TASK BRIEF >>
Output every entry exactly as it appears.

RECORDS SUPPLIED >>
-- Opening Marker --
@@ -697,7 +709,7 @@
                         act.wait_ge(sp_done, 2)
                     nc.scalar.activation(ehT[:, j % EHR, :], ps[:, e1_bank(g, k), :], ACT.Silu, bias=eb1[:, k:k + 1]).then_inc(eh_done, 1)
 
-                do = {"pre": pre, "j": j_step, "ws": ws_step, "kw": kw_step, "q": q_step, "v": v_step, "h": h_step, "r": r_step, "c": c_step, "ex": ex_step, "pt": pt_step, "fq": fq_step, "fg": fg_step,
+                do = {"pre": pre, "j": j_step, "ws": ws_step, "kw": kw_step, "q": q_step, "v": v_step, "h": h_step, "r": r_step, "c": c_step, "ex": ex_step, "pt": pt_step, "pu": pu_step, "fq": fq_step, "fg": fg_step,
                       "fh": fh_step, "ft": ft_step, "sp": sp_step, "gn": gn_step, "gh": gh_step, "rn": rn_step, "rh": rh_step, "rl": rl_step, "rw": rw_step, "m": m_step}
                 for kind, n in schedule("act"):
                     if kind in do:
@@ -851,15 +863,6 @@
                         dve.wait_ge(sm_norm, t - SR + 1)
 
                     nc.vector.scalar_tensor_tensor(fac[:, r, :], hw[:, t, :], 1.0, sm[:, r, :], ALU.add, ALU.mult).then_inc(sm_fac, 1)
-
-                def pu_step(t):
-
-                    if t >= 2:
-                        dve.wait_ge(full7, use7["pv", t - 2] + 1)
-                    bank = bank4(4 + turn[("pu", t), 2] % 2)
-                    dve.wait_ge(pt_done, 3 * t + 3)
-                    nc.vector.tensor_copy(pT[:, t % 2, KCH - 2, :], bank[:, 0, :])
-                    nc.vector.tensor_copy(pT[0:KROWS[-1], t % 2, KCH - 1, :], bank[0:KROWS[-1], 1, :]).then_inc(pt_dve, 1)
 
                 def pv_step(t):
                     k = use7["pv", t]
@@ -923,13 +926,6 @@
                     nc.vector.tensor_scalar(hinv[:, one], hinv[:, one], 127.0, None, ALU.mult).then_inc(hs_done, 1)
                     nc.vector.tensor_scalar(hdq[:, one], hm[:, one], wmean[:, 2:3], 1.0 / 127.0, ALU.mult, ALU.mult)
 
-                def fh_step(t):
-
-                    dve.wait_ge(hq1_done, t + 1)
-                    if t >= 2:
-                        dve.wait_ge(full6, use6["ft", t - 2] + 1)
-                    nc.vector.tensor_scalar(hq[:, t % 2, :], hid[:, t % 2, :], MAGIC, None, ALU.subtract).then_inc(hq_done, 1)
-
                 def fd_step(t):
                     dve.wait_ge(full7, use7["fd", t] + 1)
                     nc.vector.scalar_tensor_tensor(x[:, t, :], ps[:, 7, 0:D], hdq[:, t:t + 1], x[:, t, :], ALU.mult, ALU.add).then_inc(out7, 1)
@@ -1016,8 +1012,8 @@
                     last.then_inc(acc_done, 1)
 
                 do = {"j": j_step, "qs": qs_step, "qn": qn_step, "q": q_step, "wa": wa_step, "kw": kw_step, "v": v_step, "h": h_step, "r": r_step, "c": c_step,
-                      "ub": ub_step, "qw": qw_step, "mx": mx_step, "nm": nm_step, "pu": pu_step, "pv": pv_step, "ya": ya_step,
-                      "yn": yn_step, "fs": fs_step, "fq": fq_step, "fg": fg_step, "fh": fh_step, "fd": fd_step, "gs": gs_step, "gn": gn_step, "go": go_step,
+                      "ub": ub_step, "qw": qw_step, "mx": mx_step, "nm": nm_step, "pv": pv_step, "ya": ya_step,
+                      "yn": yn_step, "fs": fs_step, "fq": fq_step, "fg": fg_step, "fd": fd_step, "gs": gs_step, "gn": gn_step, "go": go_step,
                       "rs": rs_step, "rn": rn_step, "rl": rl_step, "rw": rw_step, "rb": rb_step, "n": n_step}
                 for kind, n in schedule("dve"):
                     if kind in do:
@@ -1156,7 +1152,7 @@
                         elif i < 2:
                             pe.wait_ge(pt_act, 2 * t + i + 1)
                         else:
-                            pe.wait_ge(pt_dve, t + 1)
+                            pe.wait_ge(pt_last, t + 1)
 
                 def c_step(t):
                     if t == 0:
-- Closing Marker --
REPLY >>
@@ -697,7 +709,7 @@
                         act.wait_ge(sp_done, 2)
                     nc.scalar.activation(ehT[:, j % EHR, :], ps[:, e1_bank(g, k), :], ACT.Silu, bias=eb1[:, k:k + 1]).then_inc(eh_done, 1)
 
-                do = {"pre": pre, "j": j_step, "ws": ws_step, "kw": kw_step, "q": q_step, "v": v_step, "h": h_step, "r": r_step, "c": c_step, "ex": ex_step, "pt": pt_step, "fq": fq_step, "fg": fg_step,
+                do = {"pre": pre, "j": j_step, "ws": ws_step, "kw": kw_step, "q": q_step, "v": v_step, "h": h_step, "r": r_step, "c": c_step, "ex": ex_step, "pt": pt_step, "pu": pu_step, "fq": fq_step, "fg": fg_step,
                       "fh": fh_step, "ft": ft_step, "sp": sp_step, "gn": gn_step, "gh": gh_step, "rn": rn_step, "rh": rh_step, "rl": rl_step, "rw": rw_step, "m": m_step}
                 for kind, n in schedule("act"):
                     if kind in do:
@@ -851,15 +863,6 @@
                         dve.wait_ge(sm_norm, t - SR + 1)
 
                     nc.vector.scalar_tensor_tensor(fac[:, r, :], hw[:, t, :], 1.0, sm[:, r, :], ALU.add, ALU.mult).then_inc(sm_fac, 1)
-
-                def pu_step(t):
-
-                    if t >= 2:
-                        dve.wait_ge(full7, use7["pv", t - 2] + 1)
-                    bank = bank4(4 + turn[("pu", t), 2] % 2)
-                    dve.wait_ge(pt_done, 3 * t + 3)
-                    nc.vector.tensor_copy(pT[:, t % 2, KCH - 2, :], bank[:, 0, :])
-                    nc.vector.tensor_copy(pT[0:KROWS[-1], t % 2, KCH - 1, :], bank[0:KROWS[-1], 1, :]).then_inc(pt_dve, 1)
 
                 def pv_step(t):
                     k = use7["pv", t]
@@ -923,13 +926,6 @@
                     nc.vector.tensor_scalar(hinv[:, one], hinv[:, one], 127.0, None, ALU.mult).then_inc(hs_done, 1)
                     nc.vector.tensor_scalar(hdq[:, one], hm[:, one], wmean[:, 2:3], 1.0 / 127.0, ALU.mult, ALU.mult)
 
-                def fh_step(t):
-
-                    dve.wait_ge(hq1_done, t + 1)
-                    if t >= 2:
-                        dve.wait_ge(full6, use6["ft", t - 2] + 1)
-                    nc.vector.tensor_scalar(hq[:, t % 2, :], hid[:, t % 2, :], MAGIC, None, ALU.subtract).then_inc(hq_done, 1)
-
                 def fd_step(t):
                     dve.wait_ge(full7, use7["fd", t] + 1)
                     nc.vector.scalar_tensor_tensor(x[:, t, :], ps[:, 7, 0:D], hdq[:, t:t + 1], x[:, t, :], ALU.mult, ALU.add).then_inc(out7, 1)
@@ -1016,8 +1012,8 @@
                     last.then_inc(acc_done, 1)
 
                 do = {"j": j_step, "qs": qs_step, "qn": qn_step, "q": q_step, "wa": wa_step, "kw": kw_step, "v": v_step, "h": h_step, "r": r_step, "c": c_step,
-                      "ub": ub_step, "qw": qw_step, "mx": mx_step, "nm": nm_step, "pu": pu_step, "pv": pv_step, "ya": ya_step,
-                      "yn": yn_step, "fs": fs_step, "fq": fq_step, "fg": fg_step, "fh": fh_step, "fd": fd_step, "gs": gs_step, "gn": gn_step, "go": go_step,
+                      "ub": ub_step, "qw": qw_step, "mx": mx_step, "nm": nm_step, "pv": pv_step, "ya": ya_step,
+                      "yn": yn_step, "fs": fs_step, "fq": fq_step, "fg": fg_step, "fd": fd_step, "gs": gs_step, "gn": gn_step, "go": go_step,
                       "rs": rs_step, "rn": rn_step, "rl": rl_step, "rw": rw_step, "rb": rb_step, "n": n_step}
                 for kind, n in schedule("dve"):
                     if kind in do:
@@ -1156,7 +1152,7 @@
                         elif i < 2:
                             pe.wait_ge(pt_act, 2 * t + i + 1)
                         else:
-                            pe.wait_ge(pt_dve, t + 1)
+                            pe.wait_ge(pt_last, t + 1)
 
                 def c_step(t):
                     if t == 0:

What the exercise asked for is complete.